PETG has higher melt viscosity than PLA at equivalent printing temperatures. At 230C, PETG flows like cool molasses where PLA at 200C flows like warm honey. The higher viscosity means more pressure builds in the nozzle during extrusion - which is exactly why retraction has to do more work to depressurise the melt zone before travel moves. It also means melt rate becomes the volumetric bottleneck sooner: PETG hits its volumetric flow ceiling at around 60-70% of the speed PLA does on the same hardware.
PETG bonds aggressively to PEI surfaces because of chemical affinity - both polymers contain similar ester groups, and the surface energies match closely enough that the molten PETG and the solid PEI form an interpenetrating bond at the interface. On PLA you can pop a print off a cold PEI sheet by flexing the bed; on PETG, the PEI tears off with the print. This isn't a bug in the bed - it's chemistry, and the only fix is to put a physical barrier between the two surfaces.
Finally, PETG is hygroscopic. It absorbs moisture from ambient humidity in days, not weeks. A spool that printed cleanly out of the bag will be popping and stringing within a week of sitting on a shelf. Every other property of PETG (stringing tendency, layer adhesion sensitivity, surface quality) gets worse with absorbed water. This is why PETG settings that work on Tuesday don't work on Friday and why the most-confirmed PETG fix in the community is drying the spool.

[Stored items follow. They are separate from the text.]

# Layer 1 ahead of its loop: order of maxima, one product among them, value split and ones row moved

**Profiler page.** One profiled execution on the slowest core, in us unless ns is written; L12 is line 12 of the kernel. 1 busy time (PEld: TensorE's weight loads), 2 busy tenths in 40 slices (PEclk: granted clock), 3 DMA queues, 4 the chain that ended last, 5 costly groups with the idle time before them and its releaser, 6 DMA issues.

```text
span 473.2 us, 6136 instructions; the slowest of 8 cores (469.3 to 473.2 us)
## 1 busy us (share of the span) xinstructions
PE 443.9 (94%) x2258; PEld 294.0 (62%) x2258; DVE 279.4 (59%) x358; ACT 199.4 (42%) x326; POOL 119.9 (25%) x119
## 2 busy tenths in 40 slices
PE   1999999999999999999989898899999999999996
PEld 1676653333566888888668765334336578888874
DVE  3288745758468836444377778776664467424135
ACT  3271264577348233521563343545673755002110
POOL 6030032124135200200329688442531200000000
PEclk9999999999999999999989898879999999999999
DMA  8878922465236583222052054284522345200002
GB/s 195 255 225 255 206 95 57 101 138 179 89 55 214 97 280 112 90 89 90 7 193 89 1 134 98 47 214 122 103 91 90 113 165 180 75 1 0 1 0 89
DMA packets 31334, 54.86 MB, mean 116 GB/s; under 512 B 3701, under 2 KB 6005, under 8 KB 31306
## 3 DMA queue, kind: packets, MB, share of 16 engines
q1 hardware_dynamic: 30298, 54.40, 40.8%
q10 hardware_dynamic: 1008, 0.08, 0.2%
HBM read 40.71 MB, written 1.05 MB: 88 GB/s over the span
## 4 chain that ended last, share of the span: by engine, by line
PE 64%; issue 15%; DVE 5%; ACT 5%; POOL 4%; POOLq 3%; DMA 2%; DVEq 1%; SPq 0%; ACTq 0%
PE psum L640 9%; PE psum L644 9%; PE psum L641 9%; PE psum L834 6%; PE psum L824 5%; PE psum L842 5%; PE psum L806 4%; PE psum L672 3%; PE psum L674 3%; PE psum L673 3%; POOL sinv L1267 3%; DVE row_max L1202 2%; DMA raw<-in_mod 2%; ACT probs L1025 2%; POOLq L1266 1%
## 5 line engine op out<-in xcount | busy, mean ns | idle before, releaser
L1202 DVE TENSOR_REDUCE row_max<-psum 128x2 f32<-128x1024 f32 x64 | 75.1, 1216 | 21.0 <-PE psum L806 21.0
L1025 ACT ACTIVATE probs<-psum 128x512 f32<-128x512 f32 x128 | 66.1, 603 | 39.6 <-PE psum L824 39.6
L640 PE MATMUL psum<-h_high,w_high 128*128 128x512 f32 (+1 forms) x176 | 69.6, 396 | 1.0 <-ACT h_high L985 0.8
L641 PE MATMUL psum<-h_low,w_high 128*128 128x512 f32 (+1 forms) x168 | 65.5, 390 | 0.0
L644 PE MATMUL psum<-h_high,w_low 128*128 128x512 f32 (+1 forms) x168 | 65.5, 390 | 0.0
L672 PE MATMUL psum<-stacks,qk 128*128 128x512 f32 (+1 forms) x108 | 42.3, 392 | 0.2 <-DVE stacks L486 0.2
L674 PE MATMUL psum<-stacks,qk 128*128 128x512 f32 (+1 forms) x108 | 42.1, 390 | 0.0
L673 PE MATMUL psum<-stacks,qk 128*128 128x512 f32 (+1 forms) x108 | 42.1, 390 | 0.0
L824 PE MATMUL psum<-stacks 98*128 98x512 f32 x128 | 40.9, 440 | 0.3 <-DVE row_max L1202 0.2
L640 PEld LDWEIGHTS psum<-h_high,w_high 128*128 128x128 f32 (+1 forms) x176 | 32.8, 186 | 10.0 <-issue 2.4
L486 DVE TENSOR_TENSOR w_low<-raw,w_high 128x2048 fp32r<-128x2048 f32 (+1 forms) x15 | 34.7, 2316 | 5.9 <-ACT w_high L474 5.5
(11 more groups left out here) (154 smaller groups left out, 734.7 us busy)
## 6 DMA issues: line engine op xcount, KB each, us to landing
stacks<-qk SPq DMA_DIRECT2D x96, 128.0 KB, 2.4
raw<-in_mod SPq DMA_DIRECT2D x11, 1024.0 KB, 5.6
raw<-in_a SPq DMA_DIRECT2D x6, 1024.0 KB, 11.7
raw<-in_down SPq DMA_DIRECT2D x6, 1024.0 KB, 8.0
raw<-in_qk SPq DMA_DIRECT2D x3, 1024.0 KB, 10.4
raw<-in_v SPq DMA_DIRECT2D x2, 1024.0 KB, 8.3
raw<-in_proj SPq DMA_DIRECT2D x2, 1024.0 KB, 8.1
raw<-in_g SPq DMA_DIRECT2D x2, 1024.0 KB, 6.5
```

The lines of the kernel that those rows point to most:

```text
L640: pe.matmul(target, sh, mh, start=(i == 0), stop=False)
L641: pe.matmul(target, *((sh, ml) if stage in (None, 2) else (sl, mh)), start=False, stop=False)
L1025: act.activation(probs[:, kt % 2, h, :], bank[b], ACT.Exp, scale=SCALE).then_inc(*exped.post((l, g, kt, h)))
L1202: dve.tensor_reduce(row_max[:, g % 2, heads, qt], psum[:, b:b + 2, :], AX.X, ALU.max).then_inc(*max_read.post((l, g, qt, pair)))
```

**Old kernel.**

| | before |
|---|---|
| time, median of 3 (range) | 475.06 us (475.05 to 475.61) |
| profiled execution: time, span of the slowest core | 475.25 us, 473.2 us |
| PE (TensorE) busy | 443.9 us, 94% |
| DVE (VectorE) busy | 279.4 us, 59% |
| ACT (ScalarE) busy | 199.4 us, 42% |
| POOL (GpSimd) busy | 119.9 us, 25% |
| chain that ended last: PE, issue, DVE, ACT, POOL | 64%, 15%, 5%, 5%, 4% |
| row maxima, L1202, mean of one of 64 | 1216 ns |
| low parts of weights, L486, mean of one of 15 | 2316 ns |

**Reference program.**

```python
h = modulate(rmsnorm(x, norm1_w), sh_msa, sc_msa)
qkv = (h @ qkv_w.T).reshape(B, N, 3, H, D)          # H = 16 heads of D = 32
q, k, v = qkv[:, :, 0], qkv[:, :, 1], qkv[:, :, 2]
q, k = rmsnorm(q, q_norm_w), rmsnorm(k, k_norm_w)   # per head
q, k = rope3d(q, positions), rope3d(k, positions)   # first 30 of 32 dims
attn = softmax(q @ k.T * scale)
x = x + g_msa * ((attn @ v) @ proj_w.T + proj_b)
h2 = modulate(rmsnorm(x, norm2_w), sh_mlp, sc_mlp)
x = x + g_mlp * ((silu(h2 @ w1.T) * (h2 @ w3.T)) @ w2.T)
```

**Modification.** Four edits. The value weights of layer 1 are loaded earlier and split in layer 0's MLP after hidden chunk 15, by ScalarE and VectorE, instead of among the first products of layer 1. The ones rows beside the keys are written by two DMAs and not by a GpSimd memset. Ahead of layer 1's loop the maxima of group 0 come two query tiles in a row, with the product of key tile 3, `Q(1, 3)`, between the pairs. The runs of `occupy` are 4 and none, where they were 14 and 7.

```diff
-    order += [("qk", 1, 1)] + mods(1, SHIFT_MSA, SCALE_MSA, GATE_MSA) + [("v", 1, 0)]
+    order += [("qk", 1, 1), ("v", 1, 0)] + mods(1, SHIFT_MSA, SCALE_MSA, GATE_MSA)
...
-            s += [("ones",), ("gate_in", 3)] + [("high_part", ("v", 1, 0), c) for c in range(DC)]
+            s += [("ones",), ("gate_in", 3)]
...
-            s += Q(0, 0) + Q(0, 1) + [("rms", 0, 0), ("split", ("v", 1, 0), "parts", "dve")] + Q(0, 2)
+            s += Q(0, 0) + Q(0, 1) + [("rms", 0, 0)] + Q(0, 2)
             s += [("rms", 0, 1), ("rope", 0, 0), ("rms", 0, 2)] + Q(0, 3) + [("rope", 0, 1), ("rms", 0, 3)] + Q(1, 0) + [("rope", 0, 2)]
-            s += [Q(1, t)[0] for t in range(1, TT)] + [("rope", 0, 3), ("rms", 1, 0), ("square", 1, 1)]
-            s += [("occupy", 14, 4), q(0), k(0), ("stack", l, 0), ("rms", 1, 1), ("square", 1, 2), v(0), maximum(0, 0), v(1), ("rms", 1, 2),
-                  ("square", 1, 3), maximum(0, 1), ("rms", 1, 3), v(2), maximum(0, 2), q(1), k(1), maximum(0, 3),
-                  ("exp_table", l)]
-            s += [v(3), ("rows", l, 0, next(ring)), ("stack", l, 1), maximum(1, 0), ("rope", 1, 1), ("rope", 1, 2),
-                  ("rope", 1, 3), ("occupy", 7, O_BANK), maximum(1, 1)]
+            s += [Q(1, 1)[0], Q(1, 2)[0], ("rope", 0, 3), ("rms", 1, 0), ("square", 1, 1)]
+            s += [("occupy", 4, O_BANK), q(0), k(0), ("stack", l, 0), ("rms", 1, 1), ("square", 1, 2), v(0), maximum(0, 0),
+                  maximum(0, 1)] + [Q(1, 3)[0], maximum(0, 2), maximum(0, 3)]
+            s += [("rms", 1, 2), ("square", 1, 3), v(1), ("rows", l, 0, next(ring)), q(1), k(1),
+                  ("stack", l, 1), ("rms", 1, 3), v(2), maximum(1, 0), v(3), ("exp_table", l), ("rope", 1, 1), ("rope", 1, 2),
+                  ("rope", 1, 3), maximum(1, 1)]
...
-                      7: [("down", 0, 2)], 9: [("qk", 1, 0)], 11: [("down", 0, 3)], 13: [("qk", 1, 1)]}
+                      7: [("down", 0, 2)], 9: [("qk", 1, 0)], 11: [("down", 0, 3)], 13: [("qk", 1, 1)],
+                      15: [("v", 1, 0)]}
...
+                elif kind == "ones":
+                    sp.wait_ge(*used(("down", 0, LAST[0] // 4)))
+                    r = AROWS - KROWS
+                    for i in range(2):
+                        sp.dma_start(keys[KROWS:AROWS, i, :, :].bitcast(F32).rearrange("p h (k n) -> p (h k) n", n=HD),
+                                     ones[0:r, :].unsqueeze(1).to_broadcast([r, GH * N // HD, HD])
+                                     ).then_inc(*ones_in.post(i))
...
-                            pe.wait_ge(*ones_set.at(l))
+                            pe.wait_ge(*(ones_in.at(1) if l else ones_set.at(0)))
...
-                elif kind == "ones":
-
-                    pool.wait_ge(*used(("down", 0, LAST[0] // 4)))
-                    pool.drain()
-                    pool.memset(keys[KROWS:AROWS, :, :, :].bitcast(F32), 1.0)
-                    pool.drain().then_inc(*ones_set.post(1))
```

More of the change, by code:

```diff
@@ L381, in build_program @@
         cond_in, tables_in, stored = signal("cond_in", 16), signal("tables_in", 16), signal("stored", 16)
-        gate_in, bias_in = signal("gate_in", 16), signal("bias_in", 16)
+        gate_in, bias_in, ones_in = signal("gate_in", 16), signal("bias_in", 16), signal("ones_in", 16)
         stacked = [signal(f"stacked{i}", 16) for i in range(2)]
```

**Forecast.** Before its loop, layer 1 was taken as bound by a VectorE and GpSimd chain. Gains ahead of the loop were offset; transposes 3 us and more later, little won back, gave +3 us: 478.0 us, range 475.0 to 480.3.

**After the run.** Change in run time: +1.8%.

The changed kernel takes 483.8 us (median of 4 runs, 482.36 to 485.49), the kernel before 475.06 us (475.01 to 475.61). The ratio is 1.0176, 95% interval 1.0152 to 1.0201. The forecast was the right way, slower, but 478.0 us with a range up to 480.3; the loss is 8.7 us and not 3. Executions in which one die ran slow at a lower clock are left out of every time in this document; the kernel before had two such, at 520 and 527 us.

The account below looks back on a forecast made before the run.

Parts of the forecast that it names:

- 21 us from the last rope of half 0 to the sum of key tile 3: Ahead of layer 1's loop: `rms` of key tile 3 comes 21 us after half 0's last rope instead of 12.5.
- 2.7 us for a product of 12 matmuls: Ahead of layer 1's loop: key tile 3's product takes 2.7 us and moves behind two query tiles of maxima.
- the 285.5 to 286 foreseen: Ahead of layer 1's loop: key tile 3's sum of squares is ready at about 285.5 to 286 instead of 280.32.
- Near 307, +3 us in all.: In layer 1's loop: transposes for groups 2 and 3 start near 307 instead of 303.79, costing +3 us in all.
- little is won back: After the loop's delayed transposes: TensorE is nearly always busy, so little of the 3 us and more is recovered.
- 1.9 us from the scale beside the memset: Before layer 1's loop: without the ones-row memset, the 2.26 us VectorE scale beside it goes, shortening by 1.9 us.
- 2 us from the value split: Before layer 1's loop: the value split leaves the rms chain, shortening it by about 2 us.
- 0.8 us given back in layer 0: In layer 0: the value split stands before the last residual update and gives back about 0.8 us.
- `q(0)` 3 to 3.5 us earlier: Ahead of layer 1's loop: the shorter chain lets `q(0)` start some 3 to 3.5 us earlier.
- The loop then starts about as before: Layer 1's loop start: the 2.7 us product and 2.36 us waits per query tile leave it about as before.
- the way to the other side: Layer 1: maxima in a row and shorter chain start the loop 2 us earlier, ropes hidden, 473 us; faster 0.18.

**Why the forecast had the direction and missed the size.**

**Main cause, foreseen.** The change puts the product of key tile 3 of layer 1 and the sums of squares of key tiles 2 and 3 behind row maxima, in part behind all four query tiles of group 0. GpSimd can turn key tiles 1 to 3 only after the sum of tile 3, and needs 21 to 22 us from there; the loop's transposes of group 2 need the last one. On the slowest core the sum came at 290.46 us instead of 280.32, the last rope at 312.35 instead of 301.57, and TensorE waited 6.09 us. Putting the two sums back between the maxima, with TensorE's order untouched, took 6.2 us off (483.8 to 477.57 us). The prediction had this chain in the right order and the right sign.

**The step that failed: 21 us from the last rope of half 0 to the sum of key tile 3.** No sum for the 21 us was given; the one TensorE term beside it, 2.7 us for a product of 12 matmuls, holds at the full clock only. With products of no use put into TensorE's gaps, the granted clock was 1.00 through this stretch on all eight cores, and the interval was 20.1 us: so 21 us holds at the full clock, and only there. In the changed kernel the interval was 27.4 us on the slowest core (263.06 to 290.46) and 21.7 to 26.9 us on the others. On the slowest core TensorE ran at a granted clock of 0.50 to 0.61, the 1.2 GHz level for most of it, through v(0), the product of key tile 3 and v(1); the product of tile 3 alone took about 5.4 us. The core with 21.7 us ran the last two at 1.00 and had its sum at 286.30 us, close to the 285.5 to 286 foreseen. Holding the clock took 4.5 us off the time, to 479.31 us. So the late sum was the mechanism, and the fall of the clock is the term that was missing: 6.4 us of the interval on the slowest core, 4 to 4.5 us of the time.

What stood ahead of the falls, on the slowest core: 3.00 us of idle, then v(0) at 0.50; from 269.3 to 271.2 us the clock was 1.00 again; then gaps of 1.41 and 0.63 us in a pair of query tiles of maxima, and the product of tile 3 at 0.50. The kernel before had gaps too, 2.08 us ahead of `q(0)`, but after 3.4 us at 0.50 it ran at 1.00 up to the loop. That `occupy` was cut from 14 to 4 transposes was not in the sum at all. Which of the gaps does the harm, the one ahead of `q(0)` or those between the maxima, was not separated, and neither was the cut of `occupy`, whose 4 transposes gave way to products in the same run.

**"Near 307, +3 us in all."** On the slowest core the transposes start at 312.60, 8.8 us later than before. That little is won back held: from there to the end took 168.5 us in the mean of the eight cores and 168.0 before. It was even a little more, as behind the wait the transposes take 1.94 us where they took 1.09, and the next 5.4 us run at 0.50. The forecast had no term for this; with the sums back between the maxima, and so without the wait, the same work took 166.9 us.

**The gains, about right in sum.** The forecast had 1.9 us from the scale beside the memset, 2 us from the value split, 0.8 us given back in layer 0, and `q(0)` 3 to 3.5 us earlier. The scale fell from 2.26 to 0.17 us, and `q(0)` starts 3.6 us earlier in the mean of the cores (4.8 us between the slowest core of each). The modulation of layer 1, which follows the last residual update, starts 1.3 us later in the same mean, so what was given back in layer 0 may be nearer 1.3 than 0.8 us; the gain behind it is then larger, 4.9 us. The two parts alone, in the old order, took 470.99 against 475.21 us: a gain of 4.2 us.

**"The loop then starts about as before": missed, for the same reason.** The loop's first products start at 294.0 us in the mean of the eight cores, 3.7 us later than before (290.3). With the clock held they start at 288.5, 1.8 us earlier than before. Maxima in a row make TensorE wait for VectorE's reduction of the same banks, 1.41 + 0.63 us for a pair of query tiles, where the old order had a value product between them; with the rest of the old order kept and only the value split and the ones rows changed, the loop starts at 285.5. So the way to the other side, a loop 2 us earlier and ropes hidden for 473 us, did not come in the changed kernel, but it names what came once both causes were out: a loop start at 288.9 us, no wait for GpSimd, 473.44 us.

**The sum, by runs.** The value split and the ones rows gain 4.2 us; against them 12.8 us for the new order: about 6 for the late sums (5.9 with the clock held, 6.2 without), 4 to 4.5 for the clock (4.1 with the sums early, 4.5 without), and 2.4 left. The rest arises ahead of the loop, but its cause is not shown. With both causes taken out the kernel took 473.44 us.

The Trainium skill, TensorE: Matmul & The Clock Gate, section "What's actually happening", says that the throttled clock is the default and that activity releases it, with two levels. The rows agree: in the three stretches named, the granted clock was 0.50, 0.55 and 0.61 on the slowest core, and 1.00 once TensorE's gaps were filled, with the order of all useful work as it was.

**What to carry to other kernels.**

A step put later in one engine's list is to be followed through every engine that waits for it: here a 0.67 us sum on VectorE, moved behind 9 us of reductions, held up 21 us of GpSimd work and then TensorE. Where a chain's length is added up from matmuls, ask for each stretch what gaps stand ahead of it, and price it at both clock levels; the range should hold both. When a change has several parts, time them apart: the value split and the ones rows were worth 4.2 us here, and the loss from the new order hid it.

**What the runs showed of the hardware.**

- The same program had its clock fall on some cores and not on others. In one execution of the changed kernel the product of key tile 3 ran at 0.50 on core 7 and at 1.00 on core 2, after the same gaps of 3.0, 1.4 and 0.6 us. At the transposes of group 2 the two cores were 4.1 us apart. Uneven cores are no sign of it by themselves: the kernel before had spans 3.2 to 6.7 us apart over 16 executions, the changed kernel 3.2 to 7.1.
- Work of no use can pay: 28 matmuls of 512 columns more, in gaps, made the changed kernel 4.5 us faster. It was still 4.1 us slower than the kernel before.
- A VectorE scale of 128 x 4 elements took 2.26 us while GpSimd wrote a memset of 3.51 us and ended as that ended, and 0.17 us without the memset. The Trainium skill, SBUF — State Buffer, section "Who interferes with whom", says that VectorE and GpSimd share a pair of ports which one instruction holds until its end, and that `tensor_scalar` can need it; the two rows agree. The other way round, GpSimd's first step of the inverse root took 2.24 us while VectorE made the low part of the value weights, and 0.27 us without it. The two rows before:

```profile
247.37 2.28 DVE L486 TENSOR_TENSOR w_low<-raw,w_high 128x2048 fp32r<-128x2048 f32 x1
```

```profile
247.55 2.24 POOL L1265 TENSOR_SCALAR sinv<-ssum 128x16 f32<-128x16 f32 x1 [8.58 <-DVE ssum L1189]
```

The cumulative effect of these four properties is what makes PETG look like 'almost PLA' in marketing copy and feel like 'a different beast' in practice. Everything that works for PLA needs adjustment for PETG.
What the Community Data Shows
Based on confirmed fixes from r/FixMyPrint, the PETG failure pattern is dominated by one cause more than any other filament's dataset:
1. Wet filament - disproportionately the #1 confirmed PETG fix. Drying the spool fixed more PETG cases than retraction, temperature and adhesion fixes combined. Multiple users confirmed the same pattern: weeks of retraction tweaking, temperature tower runs, and slicer setting changes that didn't move the needle - then a 4-hour dry at 65C and the stringing was gone. PETG strings at humidity levels that don't bother PLA, so users coming from PLA backgrounds tend to skip drying as a step.
2. PEI surface prep with glue stick - the second most-confirmed fix for PETG-specific problems. Users reporting 'print won't release without damaging the bed' or 'PEI sheet has scarred patches after a few PETG prints' fixed it by applying a thin layer of glue stick to the bed before each PETG print. Glue stick on PEI for PETG is the inverse of glass: glass needs glue stick to hold prints; PEI needs glue stick to release them.
3. Temperature tuning via temp tower - third most-confirmed. PETG has a wider working range than PLA (about 230-250C vs PLA's 195-215C) and the right value within that range varies more between brands. A temperature tower on a new PETG spool typically lands the user 5-10C off where they started.
4. Cooling fan reduced for layer adhesion - cases of 'PETG cracking along layer lines' resolved by dropping the fan from 100% (copied from a PLA profile) to 30-50%.
The takeaway: the PETG dataset rewards drying first and tuning second. Users who tune retraction without drying spend weeks chasing a moisture problem.
Data sourced from r/FixMyPrint - one of the largest 3D printing troubleshooting communities on Reddit. This represents real user-reported issues and community-confirmed fixes, not theoretical advice.
Temperature Settings
Nozzle temperature: 230-245C, with 235-240C as the default starting point.
PETG needs higher energy than PLA to flow at appropriate viscosity. At 220C PETG is on the edge of being too cold to extrude smoothly through a 0.4 mm nozzle - you get layer separation and rough surfaces because the polymer chains don't have enough thermal energy to fuse cleanly across the layer boundary. At 230-245C the melt is fluid enough to extrude cleanly and bond to the layer below.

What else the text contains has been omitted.